When I visited Myeong-dong, a bustling shopping area in Seoul, I could see row after row of skincare brands endorsed by various South Korean idols. I entered one of the shops, of course, one with a BTS poster displayed, and found such a range of skin masks I never knew existed. There was a plethora of eye masks, lip masks, and even feet masks. Imagine the routines that these South Koreans had to go through each day to get that natural glow!
The standards they attach to their appearances also made me think of the unbelievable pressure that South Koreans must live with to look good. It would be a struggle for the South Korean mortals; what more for the South Korean idols who are supposedly the epitome of beauty. For such a modern country, South Korea is still conservative in defining its standard for beauty. Moments like these make me grateful that I’m not South Korean.
It’s a K-pop universe
Even as I was ogling the beautiful skin and appearance of the South Koreans, I did not forget my main mission to South Korea: To watch the K-pop band, BTS.
BTS is the band that has paved the way for K-pop’s domination of the world. They made history by becoming the first South Korean idols who won multiple global awards, appeared in various US TV shows hosted by the likes of James Corden, Ellen DeGeneres, Jimmy Fallon; and was named one of Time Magazine’s “100 Most Influential People of 2019”.
BTS is so treasured in South Korea that their faces are ubiquitous around the country. Everywhere you look, BTS is smiling back at you – in billboards shopping in a department store, in cutouts holding a smartphone, or in LED TVs driving a luxurious car.
When I spotted a bunch of people wearing clothes and accessories with BTS logos on them, it occurred to me that BTS might have blurred the line between being the endorser and becoming the brand itself. I couldn’t help but wonder, what attracts these people the most, the products or BTS? I even found myself on the quest of getting shoes that BTS wears.
I know that K-pop is huge, but upon my visit to South Korea, it felt like I was entering a whole other world. One where the fans are infatuated enough to spend ridiculous amounts of money to declare their love — from buying any brand endorsed by their idols to renting billboards for a festive birthday greeting. Now I understand why K-pop is said to be one of the economic forces for South Korea. It’s crazy to think the length these fans are willing to go to show their support.
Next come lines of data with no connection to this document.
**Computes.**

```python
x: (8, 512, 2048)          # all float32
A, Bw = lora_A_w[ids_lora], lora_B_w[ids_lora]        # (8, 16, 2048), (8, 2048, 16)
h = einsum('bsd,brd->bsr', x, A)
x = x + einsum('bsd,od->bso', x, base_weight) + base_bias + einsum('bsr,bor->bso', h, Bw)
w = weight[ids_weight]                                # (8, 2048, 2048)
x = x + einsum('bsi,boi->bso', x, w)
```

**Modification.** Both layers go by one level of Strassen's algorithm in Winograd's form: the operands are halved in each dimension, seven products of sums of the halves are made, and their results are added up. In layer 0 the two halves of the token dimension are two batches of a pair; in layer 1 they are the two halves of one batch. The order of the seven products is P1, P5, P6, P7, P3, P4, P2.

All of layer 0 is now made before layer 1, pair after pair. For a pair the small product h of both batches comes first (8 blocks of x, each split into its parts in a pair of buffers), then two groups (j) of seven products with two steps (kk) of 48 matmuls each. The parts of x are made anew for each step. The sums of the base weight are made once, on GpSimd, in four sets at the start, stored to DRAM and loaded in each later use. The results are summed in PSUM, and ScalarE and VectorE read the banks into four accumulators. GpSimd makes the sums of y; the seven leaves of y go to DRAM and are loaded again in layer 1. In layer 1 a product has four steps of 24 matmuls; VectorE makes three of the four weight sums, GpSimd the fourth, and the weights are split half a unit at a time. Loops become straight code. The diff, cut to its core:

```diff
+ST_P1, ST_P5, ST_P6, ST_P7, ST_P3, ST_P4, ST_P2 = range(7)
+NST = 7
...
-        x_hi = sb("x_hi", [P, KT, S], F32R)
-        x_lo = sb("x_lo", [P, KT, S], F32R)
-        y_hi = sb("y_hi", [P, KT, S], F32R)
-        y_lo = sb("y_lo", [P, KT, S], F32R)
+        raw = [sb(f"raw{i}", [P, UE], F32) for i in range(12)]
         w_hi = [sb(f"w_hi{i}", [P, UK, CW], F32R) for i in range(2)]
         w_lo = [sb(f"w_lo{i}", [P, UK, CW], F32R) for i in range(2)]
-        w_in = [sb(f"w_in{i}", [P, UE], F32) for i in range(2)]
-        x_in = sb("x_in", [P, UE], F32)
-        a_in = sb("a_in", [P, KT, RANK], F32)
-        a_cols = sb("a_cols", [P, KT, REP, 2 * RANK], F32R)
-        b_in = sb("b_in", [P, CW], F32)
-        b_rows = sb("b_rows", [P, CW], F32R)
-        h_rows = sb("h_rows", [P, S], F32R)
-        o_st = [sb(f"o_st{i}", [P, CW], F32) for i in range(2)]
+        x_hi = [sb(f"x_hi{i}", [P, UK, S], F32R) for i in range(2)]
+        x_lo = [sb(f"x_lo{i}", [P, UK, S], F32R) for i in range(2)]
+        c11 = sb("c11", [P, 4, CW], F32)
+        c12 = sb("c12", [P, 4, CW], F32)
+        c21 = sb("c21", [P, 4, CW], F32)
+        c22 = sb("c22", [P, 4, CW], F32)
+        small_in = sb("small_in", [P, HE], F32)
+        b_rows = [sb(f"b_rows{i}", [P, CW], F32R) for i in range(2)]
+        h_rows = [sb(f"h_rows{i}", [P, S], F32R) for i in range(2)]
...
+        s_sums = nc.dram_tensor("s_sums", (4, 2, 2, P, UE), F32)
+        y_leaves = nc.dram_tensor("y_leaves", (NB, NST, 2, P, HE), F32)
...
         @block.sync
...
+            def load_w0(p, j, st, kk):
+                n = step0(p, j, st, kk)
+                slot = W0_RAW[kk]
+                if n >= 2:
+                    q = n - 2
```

After eight days of BTS-infused immersion, it was finally the big day of the BTS concert and I threw myself at it, body and soul.
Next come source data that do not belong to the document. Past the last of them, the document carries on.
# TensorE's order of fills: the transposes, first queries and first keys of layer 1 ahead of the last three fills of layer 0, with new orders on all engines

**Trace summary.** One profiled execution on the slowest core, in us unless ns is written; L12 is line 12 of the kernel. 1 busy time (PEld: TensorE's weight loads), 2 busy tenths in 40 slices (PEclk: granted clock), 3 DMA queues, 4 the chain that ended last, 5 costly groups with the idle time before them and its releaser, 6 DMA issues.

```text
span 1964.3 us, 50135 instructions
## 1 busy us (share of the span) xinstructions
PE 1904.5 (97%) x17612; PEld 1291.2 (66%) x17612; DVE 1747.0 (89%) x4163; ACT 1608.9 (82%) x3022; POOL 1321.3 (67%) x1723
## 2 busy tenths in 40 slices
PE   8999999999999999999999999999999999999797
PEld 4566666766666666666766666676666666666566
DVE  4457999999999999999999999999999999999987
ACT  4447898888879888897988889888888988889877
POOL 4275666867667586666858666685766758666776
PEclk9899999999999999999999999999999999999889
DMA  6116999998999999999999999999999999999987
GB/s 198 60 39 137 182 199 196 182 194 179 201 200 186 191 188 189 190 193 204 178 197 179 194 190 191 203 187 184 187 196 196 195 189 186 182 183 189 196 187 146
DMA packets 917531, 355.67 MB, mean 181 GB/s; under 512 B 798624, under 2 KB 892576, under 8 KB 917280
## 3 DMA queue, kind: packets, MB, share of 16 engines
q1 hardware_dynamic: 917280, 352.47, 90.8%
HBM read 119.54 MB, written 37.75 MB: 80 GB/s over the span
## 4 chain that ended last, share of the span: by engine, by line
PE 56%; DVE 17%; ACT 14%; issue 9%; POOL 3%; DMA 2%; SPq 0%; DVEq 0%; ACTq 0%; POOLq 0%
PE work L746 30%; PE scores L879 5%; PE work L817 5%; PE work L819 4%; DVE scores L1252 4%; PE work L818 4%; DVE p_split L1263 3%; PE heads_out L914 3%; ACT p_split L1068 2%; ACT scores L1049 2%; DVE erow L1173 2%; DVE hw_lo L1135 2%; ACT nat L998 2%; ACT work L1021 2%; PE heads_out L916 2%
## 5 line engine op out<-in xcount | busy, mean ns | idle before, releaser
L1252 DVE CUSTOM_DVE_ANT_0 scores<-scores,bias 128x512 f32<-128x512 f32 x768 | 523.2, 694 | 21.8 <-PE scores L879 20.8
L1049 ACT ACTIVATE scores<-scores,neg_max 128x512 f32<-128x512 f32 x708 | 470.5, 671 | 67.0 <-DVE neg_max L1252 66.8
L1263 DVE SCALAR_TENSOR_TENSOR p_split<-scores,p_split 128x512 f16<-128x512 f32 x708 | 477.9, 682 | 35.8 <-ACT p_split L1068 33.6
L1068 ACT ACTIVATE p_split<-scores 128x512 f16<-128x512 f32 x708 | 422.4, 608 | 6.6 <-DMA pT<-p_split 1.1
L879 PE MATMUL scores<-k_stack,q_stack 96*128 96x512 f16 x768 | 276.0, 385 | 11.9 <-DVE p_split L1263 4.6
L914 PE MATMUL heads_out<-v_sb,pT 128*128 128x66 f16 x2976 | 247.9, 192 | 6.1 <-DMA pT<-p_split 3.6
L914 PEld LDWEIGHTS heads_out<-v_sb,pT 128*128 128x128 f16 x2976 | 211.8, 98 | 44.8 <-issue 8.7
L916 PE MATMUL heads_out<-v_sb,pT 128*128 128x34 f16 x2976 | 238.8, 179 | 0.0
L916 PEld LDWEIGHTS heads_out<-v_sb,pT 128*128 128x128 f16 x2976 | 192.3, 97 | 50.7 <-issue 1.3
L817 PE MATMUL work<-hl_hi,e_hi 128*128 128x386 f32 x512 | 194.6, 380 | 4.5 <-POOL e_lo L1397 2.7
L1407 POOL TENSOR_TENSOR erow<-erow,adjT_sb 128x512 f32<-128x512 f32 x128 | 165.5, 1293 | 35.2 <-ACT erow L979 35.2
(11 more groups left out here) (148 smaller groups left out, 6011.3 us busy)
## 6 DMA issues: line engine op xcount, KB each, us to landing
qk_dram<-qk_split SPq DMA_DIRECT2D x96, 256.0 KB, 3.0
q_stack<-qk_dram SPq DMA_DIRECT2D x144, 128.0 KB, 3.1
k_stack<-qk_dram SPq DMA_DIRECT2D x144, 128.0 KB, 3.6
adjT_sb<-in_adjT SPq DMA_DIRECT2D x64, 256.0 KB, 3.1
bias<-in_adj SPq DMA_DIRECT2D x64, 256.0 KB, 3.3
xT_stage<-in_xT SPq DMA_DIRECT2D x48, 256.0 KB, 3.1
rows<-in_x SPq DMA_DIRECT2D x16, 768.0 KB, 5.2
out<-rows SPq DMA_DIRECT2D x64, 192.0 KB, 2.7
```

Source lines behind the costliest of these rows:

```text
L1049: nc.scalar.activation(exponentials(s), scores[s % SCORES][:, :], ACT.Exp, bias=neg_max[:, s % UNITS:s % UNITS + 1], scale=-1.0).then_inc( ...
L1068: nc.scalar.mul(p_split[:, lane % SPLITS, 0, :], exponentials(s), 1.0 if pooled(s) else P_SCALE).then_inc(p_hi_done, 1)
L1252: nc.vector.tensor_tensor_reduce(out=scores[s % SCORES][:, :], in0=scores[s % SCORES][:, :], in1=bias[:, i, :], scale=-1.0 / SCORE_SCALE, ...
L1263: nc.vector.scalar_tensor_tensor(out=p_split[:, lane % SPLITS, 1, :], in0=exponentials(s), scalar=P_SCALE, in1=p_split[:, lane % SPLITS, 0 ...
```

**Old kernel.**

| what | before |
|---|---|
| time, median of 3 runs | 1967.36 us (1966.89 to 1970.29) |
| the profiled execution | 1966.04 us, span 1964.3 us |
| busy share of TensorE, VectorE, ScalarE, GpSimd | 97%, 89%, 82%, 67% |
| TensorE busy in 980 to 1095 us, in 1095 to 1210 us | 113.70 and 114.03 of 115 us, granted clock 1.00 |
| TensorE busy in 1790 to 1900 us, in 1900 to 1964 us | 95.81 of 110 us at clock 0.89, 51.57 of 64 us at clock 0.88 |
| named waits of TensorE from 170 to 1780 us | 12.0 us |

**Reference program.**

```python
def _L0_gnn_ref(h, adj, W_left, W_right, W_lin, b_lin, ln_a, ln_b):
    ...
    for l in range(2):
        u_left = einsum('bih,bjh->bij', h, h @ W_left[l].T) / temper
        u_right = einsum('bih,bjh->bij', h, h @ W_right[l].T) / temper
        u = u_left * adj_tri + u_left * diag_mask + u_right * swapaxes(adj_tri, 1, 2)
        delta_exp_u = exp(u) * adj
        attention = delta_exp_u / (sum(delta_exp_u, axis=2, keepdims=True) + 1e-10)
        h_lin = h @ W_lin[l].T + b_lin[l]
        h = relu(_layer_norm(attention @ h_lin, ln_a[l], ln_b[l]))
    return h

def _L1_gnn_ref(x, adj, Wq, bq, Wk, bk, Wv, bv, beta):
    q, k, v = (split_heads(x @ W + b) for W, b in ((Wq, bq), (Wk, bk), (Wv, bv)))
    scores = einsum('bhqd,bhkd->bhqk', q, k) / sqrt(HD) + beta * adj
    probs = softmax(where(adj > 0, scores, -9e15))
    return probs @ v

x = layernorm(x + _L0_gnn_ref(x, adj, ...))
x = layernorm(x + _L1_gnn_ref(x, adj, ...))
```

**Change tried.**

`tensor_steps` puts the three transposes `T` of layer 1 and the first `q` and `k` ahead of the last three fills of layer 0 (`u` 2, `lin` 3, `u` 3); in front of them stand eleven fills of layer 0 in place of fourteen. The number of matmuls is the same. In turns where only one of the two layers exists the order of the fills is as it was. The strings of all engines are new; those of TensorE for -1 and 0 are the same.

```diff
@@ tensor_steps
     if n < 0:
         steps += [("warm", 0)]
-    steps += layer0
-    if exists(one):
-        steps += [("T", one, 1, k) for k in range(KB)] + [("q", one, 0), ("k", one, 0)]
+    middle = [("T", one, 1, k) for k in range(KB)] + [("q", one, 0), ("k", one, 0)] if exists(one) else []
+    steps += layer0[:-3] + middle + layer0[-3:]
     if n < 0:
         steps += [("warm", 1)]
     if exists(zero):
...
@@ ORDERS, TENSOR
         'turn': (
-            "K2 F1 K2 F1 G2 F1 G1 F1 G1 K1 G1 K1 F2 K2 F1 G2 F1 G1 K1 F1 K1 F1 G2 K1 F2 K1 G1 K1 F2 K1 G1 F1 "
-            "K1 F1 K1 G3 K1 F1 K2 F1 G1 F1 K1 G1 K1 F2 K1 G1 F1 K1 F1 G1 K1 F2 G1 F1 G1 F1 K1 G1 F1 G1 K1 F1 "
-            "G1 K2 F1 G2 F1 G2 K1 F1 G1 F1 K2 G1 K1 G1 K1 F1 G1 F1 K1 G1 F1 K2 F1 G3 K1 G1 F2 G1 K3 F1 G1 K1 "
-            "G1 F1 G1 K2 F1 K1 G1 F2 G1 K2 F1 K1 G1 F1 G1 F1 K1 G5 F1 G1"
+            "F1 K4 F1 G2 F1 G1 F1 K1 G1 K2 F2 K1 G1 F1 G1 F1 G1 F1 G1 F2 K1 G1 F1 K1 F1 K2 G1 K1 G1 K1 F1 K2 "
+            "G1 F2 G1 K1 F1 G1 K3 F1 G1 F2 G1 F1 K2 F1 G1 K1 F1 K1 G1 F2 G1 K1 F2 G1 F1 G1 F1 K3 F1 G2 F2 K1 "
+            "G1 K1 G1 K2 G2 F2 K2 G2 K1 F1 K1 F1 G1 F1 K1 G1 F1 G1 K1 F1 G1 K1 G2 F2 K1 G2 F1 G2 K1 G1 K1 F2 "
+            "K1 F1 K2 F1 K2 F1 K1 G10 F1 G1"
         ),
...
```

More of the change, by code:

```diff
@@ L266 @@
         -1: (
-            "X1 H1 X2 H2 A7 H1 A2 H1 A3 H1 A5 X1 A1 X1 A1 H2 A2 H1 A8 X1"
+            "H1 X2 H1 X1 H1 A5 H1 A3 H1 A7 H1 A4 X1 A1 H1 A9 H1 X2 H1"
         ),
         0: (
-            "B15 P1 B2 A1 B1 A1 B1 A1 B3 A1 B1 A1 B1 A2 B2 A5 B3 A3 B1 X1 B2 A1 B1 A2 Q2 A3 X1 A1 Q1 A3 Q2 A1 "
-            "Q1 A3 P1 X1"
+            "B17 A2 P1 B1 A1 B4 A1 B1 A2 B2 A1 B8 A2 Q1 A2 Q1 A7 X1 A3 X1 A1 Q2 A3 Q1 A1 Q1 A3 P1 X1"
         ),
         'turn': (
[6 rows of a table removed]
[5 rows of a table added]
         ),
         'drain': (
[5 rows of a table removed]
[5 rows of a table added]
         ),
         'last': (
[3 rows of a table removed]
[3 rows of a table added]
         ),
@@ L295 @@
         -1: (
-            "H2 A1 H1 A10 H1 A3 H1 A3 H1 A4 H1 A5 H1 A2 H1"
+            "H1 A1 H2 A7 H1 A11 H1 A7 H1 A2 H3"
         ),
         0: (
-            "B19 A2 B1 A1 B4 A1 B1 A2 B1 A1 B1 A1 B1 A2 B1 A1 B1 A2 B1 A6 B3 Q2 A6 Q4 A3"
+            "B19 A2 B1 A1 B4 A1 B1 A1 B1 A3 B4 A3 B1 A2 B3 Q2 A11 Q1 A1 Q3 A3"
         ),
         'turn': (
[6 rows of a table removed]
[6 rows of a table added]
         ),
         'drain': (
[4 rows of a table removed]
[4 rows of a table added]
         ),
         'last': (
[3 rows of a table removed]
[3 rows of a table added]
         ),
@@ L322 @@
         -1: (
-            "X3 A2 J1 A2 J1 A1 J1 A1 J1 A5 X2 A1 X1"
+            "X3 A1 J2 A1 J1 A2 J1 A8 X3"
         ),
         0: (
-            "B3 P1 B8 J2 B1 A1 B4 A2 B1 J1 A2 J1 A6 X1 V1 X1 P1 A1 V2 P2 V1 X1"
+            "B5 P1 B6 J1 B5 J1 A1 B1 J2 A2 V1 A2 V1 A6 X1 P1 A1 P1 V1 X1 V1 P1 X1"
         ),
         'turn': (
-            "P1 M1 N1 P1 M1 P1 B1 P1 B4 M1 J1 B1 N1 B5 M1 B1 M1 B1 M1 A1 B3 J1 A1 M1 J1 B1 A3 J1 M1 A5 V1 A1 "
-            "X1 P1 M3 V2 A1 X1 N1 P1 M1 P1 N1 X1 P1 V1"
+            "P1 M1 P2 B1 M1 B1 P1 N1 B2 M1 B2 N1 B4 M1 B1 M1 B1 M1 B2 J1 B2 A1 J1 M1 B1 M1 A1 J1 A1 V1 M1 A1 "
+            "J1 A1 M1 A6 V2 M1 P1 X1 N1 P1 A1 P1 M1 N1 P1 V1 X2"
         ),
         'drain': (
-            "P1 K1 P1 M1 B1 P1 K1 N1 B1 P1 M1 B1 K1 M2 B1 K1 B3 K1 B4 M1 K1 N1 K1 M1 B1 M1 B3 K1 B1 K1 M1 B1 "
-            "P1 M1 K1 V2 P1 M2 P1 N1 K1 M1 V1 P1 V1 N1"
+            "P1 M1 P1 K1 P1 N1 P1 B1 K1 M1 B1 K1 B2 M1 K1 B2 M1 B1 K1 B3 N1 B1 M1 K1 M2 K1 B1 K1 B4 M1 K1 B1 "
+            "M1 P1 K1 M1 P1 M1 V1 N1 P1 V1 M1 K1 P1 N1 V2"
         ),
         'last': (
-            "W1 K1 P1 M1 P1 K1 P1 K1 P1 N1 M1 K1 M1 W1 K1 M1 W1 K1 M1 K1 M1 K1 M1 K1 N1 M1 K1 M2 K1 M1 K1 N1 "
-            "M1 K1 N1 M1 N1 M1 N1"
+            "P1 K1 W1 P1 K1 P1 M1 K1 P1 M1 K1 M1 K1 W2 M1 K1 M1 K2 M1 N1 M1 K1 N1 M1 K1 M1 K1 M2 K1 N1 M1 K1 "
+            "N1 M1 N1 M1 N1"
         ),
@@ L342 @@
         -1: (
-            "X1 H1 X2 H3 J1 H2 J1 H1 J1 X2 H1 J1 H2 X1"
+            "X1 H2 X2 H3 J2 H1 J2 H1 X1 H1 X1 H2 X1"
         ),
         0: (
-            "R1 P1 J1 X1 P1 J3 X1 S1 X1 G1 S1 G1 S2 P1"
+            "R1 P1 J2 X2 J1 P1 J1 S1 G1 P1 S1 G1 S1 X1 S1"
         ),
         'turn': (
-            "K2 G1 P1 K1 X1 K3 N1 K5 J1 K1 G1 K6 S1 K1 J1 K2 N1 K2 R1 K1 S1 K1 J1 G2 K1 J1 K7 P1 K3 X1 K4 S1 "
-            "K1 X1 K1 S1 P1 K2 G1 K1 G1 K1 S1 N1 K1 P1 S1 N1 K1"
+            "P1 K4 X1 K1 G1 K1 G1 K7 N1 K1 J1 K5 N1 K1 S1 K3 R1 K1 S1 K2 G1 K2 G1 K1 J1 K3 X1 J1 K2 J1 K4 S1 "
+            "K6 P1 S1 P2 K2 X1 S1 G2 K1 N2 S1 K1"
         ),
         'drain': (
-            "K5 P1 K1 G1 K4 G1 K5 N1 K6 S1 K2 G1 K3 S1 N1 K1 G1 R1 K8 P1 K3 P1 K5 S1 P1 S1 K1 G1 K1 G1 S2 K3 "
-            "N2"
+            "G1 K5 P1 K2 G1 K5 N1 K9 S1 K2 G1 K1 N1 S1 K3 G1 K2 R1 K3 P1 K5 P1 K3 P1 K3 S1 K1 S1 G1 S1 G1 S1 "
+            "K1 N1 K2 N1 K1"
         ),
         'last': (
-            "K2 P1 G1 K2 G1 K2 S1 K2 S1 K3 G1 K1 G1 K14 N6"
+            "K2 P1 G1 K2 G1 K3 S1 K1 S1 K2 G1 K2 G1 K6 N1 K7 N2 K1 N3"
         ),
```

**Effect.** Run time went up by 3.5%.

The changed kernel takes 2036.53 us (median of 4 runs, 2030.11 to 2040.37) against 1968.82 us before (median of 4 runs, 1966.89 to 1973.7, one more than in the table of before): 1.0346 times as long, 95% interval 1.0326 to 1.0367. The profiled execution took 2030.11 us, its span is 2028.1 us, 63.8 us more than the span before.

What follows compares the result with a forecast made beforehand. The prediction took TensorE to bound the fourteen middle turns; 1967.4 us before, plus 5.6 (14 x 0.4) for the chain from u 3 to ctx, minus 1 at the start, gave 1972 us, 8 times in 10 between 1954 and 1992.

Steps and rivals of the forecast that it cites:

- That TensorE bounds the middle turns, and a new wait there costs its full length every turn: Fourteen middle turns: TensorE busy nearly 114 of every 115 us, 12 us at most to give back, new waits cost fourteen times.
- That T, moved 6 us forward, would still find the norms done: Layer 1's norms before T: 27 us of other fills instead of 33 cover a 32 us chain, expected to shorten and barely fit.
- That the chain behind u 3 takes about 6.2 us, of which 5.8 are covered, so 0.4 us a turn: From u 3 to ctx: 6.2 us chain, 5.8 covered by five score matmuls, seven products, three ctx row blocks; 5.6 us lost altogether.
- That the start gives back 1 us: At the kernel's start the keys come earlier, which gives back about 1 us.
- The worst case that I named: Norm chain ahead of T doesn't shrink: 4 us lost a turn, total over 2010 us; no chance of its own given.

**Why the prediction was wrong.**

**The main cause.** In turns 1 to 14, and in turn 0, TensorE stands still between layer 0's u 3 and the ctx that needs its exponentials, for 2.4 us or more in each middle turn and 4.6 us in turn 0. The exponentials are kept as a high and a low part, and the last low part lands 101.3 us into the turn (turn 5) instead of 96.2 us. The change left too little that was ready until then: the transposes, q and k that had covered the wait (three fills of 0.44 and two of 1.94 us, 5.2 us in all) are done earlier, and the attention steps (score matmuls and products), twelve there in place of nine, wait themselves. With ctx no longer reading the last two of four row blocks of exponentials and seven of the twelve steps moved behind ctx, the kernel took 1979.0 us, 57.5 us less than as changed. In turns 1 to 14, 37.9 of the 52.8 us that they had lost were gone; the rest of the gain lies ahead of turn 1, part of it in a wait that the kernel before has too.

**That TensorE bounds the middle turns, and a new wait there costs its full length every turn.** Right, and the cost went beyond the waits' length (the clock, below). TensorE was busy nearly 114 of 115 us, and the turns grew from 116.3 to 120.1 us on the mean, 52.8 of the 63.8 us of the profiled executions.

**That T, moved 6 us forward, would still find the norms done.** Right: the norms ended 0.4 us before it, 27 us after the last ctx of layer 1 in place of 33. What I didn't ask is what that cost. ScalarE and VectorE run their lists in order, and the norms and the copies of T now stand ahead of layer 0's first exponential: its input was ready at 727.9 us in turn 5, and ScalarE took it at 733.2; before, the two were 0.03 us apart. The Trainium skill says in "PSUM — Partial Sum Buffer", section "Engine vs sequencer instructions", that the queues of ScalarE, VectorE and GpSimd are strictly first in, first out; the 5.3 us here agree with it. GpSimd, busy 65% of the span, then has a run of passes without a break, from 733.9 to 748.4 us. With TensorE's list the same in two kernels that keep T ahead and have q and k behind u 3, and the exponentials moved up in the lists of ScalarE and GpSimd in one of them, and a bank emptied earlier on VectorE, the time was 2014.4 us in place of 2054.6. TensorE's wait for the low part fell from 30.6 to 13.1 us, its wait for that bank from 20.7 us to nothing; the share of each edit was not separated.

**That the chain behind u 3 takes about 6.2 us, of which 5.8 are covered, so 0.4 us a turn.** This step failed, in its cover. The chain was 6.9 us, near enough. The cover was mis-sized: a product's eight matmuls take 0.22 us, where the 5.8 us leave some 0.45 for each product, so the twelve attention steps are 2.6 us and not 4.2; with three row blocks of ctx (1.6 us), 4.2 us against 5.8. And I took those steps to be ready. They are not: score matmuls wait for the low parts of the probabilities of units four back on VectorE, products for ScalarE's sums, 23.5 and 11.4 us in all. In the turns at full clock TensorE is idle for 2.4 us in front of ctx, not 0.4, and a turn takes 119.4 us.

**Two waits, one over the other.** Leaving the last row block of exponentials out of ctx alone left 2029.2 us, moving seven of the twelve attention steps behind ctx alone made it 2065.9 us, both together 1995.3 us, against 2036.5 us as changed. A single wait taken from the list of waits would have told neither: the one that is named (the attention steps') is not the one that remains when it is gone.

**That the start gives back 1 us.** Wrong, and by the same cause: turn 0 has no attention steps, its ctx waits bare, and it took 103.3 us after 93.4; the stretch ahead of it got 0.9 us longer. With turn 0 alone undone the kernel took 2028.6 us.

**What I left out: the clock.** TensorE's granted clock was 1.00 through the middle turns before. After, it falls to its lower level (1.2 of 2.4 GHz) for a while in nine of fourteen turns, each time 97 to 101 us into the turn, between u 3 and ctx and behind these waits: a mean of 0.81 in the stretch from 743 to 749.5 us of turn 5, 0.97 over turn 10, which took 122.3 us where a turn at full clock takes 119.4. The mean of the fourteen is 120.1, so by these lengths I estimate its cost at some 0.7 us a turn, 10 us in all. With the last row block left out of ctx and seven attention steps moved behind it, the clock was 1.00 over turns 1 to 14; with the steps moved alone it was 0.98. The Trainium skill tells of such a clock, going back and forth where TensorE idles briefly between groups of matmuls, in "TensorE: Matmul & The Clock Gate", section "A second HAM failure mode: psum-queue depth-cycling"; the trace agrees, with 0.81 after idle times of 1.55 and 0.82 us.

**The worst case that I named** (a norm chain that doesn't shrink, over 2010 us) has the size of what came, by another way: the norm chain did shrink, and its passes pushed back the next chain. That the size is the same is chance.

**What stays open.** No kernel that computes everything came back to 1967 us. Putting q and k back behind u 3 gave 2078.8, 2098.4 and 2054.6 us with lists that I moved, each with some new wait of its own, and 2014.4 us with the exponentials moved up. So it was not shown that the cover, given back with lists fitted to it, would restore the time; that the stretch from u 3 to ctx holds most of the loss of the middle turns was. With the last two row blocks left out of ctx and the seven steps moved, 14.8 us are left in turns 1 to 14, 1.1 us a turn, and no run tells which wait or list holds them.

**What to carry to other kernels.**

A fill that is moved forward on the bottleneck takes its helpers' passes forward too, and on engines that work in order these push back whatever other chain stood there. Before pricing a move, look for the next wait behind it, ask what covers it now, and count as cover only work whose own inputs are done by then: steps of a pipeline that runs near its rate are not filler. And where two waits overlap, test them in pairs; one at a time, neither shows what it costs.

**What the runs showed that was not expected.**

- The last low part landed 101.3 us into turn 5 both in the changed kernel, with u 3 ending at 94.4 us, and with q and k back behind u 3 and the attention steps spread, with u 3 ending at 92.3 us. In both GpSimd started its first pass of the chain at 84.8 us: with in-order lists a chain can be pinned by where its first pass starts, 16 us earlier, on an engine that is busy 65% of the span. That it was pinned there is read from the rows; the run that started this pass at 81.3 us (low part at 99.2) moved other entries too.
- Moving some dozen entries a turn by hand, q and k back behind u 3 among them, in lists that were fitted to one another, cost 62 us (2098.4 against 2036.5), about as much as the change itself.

I would never forget when the music started to blast, the fireworks started to spark, and the boys started to perform. The whole arena was filled with colorful light sticks and loud cheering. The crowd even did a fanchant (a chant by fans in unison at K-pop performances) for each song. It was powerful and felt like a display of affection from the fans.
I was deeply immersed in their spectacular performances, but it didn’t stop me from admiring South Koreans’ respect towards their idols. There was a sea of people, but all of them were behaving in an orderly manner. No shoving around and no disturbances like you might find in concerts in other countries. In a way, I guess, it’s because they would like to preserve the idols’ image. South Korea favors public image more than any other countries. Untoward scenes might reflect badly on the idols.
I left South Korea with a newfound perspective. What appealed to me the most are not the mouth-watering food or the beautiful scenery, but the people. They are what makes South Korea worth exploring. From the way they maintain their appearances to how they show respect and support, it was unique to that country. If I had another chance, I would love to go back to South Korea and learn another thing or two from their people.